Yes, that is correct, any printer. The gotcha is that the HP, in its own inimitable fashion, required in the licensing agreement that an HP Z-3200 printer must be attached to the computer in order to use the HP Artist software libraries. This turned the Z-3200 into a huge, very expensive dongle.
There were two companies initially licensed to sell the HP Artist libraries; Better Light for its scanning cameras, and Ergosoft for the Nikon cameras. Not long after Photokina 2008 HP disbanded the development team and lost all interest in this product.
How well did it perform? It was so good that when Better Light showed their version in the HP booth at Photokina with comparisons of several original paintings and their respective Z-3200 prints side by side, people had to touch the original to tell the difference. The prints were produced on HP Canvas at the same size as the originals, then mounted on stretchers so they looked like paintings. Some people even guessed incorrectly that the prints were the originals.

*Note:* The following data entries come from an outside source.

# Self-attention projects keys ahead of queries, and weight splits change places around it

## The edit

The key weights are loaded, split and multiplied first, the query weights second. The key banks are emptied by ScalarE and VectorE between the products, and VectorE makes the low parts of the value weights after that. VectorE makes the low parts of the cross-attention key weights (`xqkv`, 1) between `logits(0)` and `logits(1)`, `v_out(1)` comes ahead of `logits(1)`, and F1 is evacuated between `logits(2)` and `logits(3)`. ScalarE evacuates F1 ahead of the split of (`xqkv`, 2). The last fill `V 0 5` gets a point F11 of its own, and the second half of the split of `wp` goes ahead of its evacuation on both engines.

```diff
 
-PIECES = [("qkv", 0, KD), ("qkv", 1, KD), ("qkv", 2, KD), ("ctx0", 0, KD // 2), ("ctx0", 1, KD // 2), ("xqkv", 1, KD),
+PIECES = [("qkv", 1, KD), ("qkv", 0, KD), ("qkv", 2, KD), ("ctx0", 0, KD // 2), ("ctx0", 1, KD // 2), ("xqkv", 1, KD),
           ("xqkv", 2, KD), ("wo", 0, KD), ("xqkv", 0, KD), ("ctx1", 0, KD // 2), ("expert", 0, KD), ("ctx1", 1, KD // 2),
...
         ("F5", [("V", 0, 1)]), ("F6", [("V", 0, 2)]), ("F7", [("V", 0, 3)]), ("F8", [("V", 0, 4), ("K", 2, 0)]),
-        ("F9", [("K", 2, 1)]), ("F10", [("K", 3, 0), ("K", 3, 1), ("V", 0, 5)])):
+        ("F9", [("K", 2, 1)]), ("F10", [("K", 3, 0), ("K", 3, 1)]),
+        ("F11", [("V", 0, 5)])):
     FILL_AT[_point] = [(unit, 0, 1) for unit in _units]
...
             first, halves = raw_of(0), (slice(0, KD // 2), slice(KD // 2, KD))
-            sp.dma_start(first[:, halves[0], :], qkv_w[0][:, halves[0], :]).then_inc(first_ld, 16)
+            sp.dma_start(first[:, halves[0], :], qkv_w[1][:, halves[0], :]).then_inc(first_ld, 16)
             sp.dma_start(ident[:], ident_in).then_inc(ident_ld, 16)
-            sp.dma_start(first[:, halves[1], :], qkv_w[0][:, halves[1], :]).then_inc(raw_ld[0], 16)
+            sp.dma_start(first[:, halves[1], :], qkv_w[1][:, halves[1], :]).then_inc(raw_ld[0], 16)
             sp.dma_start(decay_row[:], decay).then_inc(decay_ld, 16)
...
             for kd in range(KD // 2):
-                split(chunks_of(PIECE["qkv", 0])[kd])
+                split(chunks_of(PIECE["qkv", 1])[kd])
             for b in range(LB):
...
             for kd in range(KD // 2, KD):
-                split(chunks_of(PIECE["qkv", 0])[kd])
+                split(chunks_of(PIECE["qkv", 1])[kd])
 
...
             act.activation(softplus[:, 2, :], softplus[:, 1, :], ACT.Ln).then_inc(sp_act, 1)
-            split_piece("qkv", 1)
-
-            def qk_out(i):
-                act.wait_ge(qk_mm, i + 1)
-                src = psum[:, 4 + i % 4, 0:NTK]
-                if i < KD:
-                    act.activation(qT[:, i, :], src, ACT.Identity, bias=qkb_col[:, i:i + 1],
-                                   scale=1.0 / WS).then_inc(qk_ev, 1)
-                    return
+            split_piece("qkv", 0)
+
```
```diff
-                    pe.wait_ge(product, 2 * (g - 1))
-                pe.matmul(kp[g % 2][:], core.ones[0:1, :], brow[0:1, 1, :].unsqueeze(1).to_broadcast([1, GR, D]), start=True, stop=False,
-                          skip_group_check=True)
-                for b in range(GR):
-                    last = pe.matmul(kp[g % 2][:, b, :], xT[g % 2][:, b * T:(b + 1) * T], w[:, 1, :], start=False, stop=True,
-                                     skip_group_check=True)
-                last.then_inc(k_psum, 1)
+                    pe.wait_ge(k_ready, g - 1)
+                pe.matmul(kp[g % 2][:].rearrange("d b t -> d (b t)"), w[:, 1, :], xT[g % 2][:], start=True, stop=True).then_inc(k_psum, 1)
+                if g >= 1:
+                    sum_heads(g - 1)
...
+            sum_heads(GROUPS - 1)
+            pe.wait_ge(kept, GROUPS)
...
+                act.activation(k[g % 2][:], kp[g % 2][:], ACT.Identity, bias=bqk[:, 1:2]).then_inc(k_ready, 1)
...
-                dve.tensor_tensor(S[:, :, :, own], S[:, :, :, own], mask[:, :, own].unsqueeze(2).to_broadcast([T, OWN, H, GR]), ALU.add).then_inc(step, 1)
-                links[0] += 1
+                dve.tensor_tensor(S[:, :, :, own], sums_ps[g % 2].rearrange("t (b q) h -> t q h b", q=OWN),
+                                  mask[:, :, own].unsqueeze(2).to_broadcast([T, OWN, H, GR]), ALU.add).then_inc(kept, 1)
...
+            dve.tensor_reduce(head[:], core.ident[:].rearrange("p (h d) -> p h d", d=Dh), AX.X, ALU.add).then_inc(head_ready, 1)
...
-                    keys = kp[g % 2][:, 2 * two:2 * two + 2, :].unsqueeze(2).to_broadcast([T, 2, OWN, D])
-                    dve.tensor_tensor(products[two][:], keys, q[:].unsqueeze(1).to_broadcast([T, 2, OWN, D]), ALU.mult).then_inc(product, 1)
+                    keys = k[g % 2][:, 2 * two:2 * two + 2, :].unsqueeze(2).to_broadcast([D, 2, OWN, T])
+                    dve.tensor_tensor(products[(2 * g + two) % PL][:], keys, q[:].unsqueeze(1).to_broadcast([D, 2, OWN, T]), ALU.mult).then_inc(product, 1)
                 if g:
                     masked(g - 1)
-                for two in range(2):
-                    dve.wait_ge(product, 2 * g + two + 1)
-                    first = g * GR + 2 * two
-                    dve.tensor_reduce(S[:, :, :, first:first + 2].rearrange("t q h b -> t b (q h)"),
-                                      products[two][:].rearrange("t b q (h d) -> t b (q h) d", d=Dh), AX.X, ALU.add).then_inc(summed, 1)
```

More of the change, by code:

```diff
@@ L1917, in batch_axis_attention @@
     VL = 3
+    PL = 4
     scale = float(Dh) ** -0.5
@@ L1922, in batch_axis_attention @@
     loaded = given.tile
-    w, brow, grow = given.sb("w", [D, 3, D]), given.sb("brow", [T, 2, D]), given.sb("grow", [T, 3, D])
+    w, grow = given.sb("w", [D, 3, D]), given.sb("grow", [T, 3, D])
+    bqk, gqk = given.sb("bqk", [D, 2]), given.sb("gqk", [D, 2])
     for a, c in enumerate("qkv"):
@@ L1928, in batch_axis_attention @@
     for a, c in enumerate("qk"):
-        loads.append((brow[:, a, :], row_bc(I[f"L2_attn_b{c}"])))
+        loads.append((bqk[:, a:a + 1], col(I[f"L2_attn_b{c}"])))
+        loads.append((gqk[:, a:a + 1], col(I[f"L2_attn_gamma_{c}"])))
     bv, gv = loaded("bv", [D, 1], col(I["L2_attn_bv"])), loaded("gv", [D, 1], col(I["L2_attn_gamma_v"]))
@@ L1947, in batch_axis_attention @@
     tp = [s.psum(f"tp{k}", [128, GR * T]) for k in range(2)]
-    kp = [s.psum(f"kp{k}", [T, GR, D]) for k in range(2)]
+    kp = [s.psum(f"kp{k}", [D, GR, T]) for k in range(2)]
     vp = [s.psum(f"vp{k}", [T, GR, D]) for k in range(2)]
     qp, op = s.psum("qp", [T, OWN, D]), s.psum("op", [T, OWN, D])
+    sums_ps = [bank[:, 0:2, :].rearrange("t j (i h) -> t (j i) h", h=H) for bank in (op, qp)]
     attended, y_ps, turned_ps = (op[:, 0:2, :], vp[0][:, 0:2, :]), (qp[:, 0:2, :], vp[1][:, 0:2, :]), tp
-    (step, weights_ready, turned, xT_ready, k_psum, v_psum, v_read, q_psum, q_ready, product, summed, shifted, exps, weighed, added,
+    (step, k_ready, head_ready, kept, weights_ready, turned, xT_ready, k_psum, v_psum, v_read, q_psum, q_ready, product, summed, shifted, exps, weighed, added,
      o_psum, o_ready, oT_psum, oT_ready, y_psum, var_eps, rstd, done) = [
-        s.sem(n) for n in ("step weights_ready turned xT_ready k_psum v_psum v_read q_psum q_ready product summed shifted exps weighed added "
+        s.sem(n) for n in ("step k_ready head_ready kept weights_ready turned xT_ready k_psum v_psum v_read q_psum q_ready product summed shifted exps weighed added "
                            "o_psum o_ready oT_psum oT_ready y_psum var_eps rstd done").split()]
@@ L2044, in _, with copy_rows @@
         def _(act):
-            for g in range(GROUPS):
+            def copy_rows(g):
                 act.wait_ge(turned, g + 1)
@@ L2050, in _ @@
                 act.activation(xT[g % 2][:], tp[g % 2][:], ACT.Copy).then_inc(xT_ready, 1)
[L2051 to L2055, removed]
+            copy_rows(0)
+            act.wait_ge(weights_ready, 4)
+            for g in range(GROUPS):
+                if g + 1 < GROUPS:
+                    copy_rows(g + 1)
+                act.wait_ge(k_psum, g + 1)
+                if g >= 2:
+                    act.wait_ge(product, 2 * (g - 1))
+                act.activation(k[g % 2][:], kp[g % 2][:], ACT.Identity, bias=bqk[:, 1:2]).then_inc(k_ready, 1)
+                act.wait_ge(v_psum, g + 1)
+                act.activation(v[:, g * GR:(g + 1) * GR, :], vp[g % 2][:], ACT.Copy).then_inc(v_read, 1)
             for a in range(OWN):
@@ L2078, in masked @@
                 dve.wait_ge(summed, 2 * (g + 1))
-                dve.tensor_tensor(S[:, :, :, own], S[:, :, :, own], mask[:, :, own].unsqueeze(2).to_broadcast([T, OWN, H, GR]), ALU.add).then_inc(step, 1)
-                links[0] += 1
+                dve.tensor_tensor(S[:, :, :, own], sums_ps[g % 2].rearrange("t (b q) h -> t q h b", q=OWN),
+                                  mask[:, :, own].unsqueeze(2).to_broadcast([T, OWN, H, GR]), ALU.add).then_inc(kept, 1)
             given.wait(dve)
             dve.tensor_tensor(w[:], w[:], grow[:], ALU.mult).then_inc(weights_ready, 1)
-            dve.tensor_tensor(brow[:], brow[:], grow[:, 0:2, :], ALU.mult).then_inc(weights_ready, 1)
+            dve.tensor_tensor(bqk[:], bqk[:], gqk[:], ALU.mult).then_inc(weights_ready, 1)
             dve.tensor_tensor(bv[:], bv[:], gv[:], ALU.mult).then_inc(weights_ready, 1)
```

This software is still available from Better Light as their ColorSage software and Ergosoft as their Studio Print DFA Edition.
Robin Myers
On Jul 21, 2011, at 1:06 PM, Mike Strickler wrote:
> You have a number of things going on here. The biggest problem is the variety of colorants in the original image. Or to be more specific, the different spectral power distribution of the colorants. Two "colors" made of different physical colorants may appear to match under one illuminant but not under another. Or they may appear to match to one detector system (e.g., the human VS) and not to another (e.g.m film, scanner, digital camera). These are all very simple tristimulus detection systems that cannot take the necessary multitude of spectral "slices" of the sampled colors. UV fluorescence is a related problem--very common in photographing (and scanning) artwork. Filter the light source if possible. Paper color in older documents may not be a difficult issue as they tend to lack both strong color or UV fluorescing agents (optical brighteners). Just don't "white out" on the substrate. If you print render with absolute colorimetric intent, like a proof.
>
> I don't see any fail-safe method for accounting, through ICC profiling, for every combination of pigments and dyes you'll encounter. Can you make a profiling target for each of these, using the actual (obscure, ancient) colorants in the profiling target? Of course not. Now if you had a spectral multisampling capture device instead of the usual RGB systems the translation could be done. Maybe Nasa has something... I haven't looked closely at the system that HP marketed recently--my recollection is that it did make use of some limited spectral sampling of the artwork. Does anyone know more about this? I seem to recall it was tied to a Z-series printer.
>
>
>>
>> Message: 1
>> Date: Thu, 21 Jul 2011 17:28:46 +1000
>> From: "email@hidden" <email@hidden>
>> Subject: Archival image reproduction on Kodak Creo IQ3 scanner
>> To: ColorSync User List <email@hidden>
>> Message-ID: <email@hidden>
>> Content-Type: text/plain; charset=us-ascii
>>
>> Hi
>> I am sure there are many on this list who have had to deal with reproduction of historical documents for state or national archives. I have a client who is using a Kodak Creo iq3 scanner with OxyGen software to scan documents ranging from 19th century glass plates, albumen and silver gelatine photographs, water colour and ink illustrations, hand coloured B&W images right up to modern day emulsions.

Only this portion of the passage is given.